Seit 1952 gedenken wir am Volkstrauertag der Toten und Vertriebenen der beiden Weltkriege, sowie der Opfer von Gewaltherrschaft aller Nationen.

Seit 1952 gedenken wir am Volkstrauertag der Toten und Vertriebenen der beiden Weltkriege, sowie der Opfer von Gewaltherrschaft aller Nationen.

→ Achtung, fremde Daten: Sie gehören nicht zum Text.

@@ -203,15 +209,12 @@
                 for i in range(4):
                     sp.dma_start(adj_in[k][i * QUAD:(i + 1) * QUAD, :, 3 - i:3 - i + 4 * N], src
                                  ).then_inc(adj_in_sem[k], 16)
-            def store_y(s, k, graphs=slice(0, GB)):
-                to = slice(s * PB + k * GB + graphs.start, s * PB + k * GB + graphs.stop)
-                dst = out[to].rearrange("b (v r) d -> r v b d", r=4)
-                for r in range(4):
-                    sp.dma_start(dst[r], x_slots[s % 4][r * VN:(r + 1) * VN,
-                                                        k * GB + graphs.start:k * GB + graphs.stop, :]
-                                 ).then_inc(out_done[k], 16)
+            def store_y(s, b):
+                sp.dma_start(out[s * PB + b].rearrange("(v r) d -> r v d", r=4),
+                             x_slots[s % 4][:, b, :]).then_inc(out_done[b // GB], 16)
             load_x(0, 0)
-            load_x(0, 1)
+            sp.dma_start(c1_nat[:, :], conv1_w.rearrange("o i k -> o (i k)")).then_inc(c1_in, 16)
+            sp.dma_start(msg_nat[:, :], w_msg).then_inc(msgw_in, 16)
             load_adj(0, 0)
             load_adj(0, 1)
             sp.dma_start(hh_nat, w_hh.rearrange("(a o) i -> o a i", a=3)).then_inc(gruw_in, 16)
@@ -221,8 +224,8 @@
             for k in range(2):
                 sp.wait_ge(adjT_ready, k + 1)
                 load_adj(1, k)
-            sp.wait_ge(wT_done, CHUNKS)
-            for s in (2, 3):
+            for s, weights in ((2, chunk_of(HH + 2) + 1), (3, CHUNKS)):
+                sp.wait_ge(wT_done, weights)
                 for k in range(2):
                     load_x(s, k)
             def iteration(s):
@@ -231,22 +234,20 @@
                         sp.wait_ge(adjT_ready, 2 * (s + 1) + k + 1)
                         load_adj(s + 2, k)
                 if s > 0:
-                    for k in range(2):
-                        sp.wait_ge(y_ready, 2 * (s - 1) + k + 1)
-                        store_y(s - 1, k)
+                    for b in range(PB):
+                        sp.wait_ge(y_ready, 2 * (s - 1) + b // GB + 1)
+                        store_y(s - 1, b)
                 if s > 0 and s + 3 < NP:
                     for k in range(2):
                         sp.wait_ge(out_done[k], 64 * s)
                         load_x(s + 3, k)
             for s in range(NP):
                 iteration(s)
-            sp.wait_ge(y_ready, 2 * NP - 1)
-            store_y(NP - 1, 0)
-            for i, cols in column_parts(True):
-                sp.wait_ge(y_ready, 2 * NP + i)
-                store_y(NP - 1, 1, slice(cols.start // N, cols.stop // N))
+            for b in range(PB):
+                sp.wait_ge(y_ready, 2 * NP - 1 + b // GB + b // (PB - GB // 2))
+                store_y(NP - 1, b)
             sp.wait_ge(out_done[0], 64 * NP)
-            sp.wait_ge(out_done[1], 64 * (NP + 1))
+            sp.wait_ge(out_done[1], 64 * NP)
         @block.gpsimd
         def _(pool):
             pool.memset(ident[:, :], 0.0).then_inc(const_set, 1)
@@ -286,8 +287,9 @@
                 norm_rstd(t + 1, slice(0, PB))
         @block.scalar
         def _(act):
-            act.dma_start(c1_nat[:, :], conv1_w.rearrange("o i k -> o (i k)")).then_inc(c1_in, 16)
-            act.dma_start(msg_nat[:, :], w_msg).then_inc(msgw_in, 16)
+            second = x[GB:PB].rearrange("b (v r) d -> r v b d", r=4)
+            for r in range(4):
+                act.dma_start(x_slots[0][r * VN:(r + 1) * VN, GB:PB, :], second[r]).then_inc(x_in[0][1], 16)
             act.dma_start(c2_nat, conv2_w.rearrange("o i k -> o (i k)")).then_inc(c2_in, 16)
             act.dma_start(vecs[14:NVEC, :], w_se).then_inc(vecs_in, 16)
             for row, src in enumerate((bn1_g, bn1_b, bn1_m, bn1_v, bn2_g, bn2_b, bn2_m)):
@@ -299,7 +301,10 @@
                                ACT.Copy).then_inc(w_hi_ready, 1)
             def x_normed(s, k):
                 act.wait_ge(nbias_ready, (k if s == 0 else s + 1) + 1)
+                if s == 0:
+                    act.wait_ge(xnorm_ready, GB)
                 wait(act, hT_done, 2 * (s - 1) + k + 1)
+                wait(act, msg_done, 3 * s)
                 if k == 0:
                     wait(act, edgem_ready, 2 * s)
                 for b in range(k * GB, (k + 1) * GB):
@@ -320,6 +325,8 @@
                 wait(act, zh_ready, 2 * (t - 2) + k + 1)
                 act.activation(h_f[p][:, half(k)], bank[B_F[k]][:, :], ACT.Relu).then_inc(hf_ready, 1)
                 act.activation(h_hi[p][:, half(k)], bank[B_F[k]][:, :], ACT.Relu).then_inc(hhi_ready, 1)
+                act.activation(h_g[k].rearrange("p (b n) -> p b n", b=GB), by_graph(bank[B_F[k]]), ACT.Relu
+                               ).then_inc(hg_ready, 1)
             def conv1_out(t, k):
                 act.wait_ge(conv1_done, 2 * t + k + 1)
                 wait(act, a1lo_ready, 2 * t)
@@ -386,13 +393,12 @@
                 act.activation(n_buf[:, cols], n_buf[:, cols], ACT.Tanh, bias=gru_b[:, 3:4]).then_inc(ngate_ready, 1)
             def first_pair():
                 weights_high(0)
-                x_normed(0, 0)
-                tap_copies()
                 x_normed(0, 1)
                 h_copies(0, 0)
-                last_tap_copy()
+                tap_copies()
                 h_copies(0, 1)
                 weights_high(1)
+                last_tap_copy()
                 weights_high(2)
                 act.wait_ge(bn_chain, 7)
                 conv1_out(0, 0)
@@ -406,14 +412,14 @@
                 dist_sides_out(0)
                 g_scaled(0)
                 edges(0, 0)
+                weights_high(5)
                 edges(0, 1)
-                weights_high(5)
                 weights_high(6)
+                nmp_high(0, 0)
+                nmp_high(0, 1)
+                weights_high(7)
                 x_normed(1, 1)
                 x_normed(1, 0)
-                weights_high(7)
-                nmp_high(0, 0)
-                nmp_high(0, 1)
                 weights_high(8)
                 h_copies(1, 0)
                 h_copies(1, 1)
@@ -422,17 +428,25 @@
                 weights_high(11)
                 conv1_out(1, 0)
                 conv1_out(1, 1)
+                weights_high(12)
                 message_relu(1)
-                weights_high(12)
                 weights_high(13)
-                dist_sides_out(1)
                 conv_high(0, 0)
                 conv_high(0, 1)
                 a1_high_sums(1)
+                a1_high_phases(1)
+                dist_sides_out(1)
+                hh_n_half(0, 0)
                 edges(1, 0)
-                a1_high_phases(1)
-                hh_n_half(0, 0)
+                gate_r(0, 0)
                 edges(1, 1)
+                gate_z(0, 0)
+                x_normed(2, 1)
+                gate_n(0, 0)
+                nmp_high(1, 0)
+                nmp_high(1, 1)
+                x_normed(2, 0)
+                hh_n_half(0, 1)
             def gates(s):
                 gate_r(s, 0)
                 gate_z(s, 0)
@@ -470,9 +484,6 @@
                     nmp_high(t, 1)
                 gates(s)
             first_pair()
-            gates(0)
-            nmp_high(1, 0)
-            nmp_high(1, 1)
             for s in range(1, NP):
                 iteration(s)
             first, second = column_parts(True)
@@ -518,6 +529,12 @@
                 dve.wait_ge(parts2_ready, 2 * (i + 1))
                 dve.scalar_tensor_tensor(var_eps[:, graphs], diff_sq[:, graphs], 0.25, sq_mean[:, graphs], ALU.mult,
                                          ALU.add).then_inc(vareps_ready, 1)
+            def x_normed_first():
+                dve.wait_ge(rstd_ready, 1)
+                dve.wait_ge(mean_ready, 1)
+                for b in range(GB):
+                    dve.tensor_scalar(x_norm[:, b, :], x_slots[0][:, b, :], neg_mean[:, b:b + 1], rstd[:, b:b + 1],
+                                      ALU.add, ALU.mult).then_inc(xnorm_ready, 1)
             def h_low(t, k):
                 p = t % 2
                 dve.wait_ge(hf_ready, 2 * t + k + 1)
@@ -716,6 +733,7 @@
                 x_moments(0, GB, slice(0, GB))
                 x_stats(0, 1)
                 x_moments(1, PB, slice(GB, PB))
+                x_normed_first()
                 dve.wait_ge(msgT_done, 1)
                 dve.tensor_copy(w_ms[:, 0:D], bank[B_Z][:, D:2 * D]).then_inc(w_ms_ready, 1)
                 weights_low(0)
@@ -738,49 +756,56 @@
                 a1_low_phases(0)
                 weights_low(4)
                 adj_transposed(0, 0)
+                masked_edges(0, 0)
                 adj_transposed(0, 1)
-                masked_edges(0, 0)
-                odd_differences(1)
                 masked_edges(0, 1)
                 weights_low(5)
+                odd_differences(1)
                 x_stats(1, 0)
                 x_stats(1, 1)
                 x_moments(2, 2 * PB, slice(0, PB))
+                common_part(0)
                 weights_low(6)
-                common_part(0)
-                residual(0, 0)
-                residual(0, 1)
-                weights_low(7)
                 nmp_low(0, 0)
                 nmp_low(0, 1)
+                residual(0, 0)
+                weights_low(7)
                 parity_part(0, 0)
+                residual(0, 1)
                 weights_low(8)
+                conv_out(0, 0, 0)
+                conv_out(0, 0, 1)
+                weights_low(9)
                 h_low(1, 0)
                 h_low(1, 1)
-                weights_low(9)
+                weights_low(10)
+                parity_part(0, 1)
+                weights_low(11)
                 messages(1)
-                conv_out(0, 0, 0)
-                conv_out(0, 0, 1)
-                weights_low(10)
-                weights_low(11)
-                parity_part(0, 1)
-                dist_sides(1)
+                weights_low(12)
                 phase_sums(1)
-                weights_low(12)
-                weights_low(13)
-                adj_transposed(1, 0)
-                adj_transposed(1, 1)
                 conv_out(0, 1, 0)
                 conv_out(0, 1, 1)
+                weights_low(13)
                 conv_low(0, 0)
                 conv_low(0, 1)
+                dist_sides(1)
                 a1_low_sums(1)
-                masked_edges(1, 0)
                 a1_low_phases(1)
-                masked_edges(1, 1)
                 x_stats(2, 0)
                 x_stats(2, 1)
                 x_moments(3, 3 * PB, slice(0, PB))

Der Volkstrauertag ist auch der richtige Anlass sich wieder einmal zu vergegenwärtigen wie es zu den beiden Weltkriegen mit 10 bzw. 40 Millionen Toten, mindestens viermal so viele körperlich Verwundeten und Millionen an traumatisierten Menschen kommen konnte.

Der 1. Weltkrieg

Der deutsche Kaiser Wilhelm II hatte auf Grund einer Zangengeburt eine verkrüppelte rechte Hand. Seine Mutter, eine Tochter der britischen Königin Viktoria war der Meinung, dass er deshalb nicht Deutscher Kaiser werde könne. Dies ist eine Erklärung, warum Wilhelm II unter einem enormen Geltungsdrang litt. Er forcierte den Bau einer deutschen Großflotte. Sein britischer Cousin König Georg V sah dadurch die britische Welt- und Kolonialherrschaft bedroht.

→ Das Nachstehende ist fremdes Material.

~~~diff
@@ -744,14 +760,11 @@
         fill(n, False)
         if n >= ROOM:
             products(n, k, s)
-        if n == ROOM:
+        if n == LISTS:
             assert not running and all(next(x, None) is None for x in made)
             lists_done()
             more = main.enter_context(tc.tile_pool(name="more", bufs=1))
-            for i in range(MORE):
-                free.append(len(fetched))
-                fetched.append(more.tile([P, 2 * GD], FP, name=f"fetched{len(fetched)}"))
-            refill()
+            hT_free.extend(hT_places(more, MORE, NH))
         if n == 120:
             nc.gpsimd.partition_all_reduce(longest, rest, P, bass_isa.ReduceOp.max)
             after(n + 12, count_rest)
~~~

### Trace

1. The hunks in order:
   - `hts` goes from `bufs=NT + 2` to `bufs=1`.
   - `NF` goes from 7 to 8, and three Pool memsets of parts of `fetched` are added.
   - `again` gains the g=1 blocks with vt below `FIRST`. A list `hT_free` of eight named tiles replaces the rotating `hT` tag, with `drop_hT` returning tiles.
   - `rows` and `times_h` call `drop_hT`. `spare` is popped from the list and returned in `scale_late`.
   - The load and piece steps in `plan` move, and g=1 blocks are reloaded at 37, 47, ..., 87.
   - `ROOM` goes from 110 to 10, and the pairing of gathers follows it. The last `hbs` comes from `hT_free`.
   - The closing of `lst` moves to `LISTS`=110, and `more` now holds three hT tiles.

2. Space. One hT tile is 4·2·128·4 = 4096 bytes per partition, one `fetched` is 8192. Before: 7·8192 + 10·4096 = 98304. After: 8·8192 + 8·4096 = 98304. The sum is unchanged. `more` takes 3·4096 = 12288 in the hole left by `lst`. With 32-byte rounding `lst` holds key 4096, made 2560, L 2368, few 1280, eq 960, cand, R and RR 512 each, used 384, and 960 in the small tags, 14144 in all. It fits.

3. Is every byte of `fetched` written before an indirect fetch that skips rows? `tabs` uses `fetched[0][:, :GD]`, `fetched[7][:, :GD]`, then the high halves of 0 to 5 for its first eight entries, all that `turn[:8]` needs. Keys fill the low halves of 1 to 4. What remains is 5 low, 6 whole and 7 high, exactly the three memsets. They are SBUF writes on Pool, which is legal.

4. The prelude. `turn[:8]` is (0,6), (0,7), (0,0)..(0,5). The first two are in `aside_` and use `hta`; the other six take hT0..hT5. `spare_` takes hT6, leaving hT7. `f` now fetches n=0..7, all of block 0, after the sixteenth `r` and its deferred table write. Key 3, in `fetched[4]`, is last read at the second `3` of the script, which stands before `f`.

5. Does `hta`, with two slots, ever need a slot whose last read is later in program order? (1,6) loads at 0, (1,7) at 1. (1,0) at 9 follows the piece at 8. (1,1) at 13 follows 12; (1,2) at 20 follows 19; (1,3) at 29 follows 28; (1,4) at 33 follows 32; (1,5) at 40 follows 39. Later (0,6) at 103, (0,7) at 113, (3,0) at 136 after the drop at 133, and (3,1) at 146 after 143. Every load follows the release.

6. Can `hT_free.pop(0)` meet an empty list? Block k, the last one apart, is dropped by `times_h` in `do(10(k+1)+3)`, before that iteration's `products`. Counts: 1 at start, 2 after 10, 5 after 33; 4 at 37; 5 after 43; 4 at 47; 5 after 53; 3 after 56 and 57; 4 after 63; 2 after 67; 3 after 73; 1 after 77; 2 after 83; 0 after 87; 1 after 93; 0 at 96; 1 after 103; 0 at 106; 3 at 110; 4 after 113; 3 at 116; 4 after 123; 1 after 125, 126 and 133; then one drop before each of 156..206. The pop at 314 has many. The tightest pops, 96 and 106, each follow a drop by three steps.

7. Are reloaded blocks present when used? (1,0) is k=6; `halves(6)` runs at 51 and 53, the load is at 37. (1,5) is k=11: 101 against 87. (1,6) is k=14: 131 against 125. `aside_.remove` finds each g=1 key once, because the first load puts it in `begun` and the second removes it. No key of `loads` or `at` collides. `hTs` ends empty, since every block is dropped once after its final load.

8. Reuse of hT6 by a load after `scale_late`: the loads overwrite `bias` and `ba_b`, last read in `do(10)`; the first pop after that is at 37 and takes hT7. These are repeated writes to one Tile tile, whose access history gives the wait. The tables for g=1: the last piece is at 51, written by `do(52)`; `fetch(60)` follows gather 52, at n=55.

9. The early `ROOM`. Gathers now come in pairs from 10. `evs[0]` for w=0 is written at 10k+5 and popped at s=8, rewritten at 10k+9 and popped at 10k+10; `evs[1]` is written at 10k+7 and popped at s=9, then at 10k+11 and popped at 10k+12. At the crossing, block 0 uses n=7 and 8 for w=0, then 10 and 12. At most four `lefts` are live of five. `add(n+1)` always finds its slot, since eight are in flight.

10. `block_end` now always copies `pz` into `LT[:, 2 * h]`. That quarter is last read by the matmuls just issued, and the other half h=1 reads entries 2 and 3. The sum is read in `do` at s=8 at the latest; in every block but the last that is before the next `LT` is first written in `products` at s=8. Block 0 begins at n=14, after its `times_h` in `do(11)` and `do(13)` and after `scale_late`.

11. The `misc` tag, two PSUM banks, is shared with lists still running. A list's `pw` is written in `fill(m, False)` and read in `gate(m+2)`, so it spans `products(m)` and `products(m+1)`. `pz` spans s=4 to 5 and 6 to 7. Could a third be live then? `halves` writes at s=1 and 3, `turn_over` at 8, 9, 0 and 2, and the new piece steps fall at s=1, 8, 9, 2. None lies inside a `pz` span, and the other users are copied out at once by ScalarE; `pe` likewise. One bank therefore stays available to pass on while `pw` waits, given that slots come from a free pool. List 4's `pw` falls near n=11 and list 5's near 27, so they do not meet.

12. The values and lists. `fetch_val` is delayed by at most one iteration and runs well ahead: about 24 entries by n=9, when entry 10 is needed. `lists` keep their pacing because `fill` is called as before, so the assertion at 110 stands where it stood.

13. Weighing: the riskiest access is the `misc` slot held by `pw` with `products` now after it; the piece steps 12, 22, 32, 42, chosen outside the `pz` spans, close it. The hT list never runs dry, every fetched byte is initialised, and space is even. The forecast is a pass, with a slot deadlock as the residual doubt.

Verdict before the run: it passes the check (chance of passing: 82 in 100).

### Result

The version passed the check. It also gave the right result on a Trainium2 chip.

Der Vielvölkerstaat Österreich-Ungarn war speziell im Balkan an die Grenzen seiner Ausdehnung gestoßen. Unruhen in Bosnien-Herzegowina, welche von Serbien, einem Verbündeten von Russland und Frankreich unterstützt wurden, veranlassten Österreich-Ungarn nach der Ermordung des österreichischen Thronfolgers in Serbien einzumarschieren.

Daraufhin erklärte Russland Österreich-Ungarn den Krieg. Auf Grund einer Treueerklärung des Deutschen Kaisers erklärte infolgedessen Deutschland seinerseits Russland den Krieg. Frankreich, das den Verlust von Elsass-Lothringen 1871 nicht hinnehmen wollte, erklärte Deutschland den Krieg und wurde von Großbritannien militärisch unterstützt.

Animositäten von Monarchen lösten 1914 eine europäische Katastrophe aus.

Der 2. Weltkrieg

Deutschland, welches in Versailles die Alleinschuld zum Ausbruch des 1. Weltkriegs anerkennen und Reparationen bis 1975 sowie den Verlust eines Fünftels seines Gebiets hinnehmen musste, fühlte sich in hohem Maße von den Alleierten ungerecht behandelt und litt in den Nachkriegsjahren unter einer enormen wirtschaftlichen Krise. Zusätzlich hatte Deutschland 1933 einen gnaden- und skrupellosen Mörder und Diktator zum Reichskanzler gewählt, welcher mit dem Überfall auf Polen 1939 den 2. Weltkrieg ausgelöst hat.

Nicht die Völker, sondern Despoten haben zwei fürchterliche Kriege im 20. Jahrhundert begonnen.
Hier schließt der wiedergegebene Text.